## Exercise objective:
Each line below that holds the word "busy" counts once. Say how many such lines there are, and no more.

## Data to use:
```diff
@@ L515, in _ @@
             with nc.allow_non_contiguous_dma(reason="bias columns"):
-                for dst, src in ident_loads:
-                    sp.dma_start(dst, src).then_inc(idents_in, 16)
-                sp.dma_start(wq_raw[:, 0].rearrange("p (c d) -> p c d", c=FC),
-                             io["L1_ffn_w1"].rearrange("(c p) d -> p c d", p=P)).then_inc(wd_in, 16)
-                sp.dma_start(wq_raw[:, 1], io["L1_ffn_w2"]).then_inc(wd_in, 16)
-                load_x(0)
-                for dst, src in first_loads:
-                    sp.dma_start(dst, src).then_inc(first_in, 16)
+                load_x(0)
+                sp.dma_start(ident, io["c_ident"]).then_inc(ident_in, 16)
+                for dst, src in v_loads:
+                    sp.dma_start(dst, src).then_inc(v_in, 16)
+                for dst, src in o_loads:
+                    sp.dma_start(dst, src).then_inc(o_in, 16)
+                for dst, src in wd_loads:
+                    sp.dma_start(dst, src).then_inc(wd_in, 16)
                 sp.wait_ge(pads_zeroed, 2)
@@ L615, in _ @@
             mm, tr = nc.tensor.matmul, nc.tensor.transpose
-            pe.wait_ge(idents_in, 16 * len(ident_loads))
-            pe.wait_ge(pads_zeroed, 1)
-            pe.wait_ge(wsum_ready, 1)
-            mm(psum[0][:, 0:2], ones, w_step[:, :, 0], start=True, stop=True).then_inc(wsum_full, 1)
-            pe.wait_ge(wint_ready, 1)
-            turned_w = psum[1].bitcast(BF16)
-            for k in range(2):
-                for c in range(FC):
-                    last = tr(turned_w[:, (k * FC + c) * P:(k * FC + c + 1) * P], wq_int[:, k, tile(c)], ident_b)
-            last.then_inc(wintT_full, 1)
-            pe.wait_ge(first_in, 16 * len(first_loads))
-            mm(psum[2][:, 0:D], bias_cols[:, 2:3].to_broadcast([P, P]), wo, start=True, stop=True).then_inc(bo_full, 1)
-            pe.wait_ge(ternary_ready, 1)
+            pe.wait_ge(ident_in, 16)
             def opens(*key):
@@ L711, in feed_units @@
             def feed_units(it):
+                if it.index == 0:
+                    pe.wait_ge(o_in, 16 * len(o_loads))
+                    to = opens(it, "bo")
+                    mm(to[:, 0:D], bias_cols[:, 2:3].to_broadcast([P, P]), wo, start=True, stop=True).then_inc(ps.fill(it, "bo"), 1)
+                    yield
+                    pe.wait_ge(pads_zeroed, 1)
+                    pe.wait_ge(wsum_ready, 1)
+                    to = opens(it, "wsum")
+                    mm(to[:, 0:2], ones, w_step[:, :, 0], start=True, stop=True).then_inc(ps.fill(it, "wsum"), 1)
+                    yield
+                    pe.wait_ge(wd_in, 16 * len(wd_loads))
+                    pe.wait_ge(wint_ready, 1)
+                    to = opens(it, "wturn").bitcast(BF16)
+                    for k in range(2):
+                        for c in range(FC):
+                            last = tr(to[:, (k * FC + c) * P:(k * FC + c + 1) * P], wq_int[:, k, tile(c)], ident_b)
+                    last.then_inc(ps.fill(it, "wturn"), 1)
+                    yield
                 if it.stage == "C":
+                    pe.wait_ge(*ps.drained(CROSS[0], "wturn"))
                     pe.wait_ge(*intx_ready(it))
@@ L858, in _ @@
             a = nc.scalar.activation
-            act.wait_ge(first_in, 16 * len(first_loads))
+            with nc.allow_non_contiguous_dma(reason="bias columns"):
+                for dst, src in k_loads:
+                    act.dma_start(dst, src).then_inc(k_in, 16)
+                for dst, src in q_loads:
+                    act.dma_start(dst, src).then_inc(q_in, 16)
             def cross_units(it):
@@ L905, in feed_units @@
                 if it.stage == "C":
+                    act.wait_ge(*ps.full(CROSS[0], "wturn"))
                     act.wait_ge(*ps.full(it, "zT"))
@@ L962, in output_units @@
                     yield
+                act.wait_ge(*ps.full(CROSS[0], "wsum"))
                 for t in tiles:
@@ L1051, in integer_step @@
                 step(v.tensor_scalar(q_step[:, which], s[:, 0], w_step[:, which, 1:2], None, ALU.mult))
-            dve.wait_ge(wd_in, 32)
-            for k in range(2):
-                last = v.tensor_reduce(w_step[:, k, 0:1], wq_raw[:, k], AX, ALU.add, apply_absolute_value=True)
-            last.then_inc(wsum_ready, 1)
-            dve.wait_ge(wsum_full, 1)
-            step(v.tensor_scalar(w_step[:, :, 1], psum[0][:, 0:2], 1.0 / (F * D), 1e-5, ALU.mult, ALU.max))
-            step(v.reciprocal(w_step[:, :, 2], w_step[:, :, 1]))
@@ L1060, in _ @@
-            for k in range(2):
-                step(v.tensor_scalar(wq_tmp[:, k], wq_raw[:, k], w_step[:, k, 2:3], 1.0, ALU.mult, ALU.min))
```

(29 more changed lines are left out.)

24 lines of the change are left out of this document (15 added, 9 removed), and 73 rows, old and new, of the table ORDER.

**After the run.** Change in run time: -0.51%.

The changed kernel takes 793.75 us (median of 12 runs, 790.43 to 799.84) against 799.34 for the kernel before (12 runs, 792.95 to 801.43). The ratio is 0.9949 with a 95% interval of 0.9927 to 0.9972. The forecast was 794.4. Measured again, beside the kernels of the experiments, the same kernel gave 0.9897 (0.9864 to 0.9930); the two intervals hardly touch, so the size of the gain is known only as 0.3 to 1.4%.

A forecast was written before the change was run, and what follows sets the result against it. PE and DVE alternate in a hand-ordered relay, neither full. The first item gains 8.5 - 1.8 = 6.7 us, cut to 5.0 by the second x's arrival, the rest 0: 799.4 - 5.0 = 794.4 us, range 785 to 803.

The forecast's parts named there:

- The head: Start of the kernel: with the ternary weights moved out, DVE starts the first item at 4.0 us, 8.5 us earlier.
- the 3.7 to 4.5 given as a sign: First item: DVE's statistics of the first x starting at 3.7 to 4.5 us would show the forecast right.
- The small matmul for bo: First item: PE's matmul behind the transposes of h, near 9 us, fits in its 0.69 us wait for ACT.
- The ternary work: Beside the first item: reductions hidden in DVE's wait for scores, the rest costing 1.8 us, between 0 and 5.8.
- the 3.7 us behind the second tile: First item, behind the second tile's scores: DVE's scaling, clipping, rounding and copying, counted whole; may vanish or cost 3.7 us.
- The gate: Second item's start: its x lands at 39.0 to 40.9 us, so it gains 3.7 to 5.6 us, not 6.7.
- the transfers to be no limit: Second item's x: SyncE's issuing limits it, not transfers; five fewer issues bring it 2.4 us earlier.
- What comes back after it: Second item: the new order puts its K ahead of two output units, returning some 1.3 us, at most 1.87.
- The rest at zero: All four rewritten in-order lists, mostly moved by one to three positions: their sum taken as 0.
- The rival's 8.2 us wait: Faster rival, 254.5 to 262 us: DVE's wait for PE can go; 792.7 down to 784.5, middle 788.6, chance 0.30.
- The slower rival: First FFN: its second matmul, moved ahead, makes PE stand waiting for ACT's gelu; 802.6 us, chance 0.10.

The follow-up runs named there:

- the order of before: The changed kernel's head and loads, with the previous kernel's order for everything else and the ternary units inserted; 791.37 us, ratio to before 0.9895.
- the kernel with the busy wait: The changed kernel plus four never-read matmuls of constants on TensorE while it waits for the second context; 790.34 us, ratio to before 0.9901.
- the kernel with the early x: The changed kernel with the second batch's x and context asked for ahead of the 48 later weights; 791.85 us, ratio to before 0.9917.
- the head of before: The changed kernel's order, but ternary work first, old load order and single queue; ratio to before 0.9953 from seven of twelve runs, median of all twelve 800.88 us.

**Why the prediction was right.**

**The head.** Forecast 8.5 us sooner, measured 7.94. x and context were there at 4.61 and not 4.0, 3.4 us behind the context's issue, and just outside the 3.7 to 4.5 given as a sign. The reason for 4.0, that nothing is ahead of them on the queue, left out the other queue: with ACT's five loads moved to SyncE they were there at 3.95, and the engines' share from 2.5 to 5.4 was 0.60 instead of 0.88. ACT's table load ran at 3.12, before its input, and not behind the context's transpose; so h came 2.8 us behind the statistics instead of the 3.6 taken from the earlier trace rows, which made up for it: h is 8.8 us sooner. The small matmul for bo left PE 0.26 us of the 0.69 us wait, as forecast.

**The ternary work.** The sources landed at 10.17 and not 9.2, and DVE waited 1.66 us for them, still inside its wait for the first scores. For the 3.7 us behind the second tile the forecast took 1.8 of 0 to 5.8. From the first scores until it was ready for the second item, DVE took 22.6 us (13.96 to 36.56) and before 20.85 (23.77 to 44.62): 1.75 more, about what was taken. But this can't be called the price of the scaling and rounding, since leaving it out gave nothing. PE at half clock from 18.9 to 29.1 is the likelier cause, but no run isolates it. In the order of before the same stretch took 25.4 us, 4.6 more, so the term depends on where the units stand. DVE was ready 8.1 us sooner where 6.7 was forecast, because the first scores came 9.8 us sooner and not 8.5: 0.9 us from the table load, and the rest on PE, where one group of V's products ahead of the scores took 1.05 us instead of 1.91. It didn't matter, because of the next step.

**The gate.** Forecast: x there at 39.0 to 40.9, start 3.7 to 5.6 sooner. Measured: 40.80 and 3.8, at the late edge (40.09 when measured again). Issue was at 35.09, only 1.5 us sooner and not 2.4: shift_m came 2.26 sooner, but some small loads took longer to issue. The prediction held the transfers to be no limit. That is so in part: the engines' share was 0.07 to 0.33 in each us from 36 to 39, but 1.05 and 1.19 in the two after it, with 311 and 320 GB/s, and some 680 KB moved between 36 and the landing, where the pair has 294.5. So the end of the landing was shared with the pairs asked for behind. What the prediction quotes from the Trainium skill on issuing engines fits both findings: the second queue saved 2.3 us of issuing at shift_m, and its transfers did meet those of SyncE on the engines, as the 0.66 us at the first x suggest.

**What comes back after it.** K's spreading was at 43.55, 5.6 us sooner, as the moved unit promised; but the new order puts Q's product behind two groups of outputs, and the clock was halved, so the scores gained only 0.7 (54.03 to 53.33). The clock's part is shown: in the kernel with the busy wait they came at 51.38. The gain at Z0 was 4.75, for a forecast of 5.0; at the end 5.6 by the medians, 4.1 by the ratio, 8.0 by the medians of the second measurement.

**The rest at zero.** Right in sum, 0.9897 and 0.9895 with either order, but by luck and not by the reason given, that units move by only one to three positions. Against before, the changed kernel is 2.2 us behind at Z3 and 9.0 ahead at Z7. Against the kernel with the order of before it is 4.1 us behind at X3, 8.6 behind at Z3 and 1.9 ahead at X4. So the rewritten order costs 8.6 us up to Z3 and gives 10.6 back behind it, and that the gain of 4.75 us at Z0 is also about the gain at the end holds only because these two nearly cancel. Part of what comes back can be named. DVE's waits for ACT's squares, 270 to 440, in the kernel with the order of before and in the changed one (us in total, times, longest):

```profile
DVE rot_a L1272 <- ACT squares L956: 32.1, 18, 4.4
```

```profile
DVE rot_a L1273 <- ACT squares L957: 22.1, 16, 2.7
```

## Reply to the exercise:
2